No obstante, había algo de lo que estaba seguro: no quería que cuando llegara Elizabeth le viera con el pijama del hospital. Intentó engatusar a una enfermera para que le hiciera unas compras, pero fue inútil. Entonces se acordó de Hansen. Les debía un favor por tanta publicidad, así que telefoneó a la embajada británica. Esta vez tuvo más suerte que con la enfermera. Hansen le envió dos asistentes y un sastre de la zona, que se encargó de tomarles las medidas a él y a Tom. Después de encargarse de realizar unas compras rápidas en Polgat's en Ramat Alenby, una elegante tienda de ropa de caballero, los asistentes regresaron al hospital con los trajes, el sastre y una máquina de coser, y el sastre se los arregló allí mismo.

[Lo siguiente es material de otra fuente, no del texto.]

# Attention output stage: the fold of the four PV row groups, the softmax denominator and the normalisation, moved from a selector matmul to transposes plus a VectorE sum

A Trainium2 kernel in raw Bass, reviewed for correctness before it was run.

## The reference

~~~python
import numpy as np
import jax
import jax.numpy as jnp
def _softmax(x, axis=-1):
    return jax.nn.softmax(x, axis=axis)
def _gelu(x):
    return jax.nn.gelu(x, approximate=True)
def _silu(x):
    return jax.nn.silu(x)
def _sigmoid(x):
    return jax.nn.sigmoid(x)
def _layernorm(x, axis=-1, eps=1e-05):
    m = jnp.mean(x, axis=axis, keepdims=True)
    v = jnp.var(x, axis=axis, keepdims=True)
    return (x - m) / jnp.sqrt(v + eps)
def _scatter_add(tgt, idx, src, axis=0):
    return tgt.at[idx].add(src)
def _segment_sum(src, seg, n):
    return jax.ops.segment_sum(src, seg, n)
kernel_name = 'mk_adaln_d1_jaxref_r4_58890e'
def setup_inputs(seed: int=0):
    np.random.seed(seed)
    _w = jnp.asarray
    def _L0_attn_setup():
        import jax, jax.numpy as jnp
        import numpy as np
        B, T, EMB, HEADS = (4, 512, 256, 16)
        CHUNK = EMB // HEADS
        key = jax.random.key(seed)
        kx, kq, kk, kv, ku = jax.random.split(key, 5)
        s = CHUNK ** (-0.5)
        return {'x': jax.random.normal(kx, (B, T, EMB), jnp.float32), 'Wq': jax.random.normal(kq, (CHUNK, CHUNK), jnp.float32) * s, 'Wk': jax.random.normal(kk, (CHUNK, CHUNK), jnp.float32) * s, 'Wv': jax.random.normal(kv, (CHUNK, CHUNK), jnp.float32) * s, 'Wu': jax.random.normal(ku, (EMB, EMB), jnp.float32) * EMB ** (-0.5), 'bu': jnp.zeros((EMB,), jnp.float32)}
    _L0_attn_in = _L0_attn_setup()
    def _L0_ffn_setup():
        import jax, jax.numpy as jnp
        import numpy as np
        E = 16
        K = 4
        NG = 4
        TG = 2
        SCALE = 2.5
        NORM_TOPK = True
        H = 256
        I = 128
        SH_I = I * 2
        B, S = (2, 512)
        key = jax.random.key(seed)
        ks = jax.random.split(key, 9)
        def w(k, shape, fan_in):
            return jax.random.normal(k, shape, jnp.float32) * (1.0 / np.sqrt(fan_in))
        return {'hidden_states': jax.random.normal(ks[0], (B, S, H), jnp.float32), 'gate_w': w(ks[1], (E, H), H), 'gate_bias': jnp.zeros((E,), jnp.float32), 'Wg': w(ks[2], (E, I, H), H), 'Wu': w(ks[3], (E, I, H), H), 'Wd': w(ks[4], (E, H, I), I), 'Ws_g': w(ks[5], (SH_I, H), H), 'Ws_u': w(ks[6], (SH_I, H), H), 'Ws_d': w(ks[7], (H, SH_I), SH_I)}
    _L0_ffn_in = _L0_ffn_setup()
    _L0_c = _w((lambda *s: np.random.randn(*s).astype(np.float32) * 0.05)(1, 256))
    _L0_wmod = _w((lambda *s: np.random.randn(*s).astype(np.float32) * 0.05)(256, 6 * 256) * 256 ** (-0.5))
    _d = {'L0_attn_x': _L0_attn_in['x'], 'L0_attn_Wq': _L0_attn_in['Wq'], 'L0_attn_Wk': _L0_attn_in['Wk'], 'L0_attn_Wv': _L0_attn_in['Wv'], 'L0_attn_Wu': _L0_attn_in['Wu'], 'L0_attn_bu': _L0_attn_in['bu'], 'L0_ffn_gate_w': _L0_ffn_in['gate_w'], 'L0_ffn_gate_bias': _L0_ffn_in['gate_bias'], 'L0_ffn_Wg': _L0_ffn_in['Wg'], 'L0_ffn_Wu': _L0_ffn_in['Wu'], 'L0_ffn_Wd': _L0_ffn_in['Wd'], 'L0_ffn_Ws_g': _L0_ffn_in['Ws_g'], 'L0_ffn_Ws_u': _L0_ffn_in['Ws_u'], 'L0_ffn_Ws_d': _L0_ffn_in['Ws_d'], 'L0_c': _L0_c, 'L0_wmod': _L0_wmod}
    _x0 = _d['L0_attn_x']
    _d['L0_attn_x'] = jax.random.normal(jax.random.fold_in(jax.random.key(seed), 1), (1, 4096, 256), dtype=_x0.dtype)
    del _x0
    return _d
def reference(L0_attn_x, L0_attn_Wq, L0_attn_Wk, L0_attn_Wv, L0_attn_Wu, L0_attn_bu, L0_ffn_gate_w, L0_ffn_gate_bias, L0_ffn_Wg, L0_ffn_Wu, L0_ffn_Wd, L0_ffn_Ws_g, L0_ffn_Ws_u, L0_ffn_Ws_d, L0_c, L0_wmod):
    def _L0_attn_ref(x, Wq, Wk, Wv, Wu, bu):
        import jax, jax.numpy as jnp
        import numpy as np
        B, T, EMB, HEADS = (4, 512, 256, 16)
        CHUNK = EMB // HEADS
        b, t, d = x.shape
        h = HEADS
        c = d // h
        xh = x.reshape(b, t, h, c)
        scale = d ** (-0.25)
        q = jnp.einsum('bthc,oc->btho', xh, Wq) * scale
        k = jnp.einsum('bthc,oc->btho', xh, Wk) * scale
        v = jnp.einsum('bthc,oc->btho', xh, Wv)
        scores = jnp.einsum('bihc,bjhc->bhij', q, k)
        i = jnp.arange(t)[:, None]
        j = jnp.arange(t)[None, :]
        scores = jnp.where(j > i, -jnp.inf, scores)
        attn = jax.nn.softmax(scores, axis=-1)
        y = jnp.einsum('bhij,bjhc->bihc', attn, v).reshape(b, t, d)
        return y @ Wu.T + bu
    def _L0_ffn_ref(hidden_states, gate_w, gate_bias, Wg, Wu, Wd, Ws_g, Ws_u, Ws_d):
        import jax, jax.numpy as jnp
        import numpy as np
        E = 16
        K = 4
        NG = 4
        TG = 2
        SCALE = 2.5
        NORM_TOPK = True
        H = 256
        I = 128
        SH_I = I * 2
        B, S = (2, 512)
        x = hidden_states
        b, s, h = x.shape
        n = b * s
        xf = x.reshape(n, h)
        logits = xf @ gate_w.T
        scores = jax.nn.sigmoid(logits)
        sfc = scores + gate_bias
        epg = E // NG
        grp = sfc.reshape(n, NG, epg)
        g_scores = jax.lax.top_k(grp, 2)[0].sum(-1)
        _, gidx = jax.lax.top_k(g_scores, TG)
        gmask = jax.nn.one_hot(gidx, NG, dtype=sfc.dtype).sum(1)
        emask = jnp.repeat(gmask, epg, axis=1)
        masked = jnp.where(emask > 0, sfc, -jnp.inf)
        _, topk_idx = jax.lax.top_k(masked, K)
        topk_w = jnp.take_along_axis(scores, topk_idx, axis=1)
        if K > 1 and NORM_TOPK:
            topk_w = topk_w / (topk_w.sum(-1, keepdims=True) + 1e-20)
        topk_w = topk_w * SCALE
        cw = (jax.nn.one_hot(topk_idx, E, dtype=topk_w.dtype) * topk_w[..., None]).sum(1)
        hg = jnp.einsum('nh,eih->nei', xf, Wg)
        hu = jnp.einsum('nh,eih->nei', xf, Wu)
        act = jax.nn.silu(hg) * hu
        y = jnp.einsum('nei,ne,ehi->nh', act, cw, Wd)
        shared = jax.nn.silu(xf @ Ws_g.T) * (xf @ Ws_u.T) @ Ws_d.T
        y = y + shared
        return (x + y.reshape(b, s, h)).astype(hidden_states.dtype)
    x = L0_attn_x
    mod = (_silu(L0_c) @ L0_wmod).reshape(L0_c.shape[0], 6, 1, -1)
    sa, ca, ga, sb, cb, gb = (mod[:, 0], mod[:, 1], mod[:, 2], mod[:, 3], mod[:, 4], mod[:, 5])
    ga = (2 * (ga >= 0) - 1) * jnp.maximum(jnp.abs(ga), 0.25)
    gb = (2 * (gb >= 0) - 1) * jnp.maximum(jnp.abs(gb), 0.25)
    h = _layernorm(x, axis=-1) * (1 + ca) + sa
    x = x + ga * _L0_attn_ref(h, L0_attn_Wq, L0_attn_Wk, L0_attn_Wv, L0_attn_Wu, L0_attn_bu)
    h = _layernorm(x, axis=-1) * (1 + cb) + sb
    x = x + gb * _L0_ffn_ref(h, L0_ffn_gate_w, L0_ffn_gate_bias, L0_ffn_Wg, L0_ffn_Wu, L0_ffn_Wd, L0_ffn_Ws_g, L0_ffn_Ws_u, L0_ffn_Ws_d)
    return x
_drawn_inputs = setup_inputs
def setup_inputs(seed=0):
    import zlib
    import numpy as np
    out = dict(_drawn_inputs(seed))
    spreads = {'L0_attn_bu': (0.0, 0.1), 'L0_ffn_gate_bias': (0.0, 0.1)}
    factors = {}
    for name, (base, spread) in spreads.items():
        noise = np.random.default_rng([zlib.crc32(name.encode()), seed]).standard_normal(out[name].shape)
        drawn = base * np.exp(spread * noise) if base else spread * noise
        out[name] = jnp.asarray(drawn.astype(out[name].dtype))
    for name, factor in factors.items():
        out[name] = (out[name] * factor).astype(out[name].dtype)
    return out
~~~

Cuando llegó Elizabeth, Decker y Tom estaban sentados en el vestíbulo del hospital tomando un té y leyendo la edición inglesa del Jerusalem Post. Parecían salidos de un exclusivo club inglés, y su actuación no desmereció en absoluto su aspecto de caballeros. La broma funcionó hasta que las miradas de Elizabeth y Decker se encontraron. Entonces todo fueron abrazos, besos y lágrimas. A pesar del traje, Elizabeth se percató nada más abrazarlo de la gravedad del estado de Decker. Los huesos de la espalda se le notaban a través de la chaqueta. Instintivamente se dio cuenta de lo que Decker intentaba hacer e hizo un esfuerzo por parecer despreocupada.
Ilana Rosen dejó el termo de caldo y abrazó a Tom. Hope y Louisa abrazaron a la vez a su padre. De alguna forma se fueron fundiendo todos los abrazos hasta convertirse en un gigantesco abrazo. Incluso se unió a ellos Scott Rosen, que había venido acompañando a sus padres.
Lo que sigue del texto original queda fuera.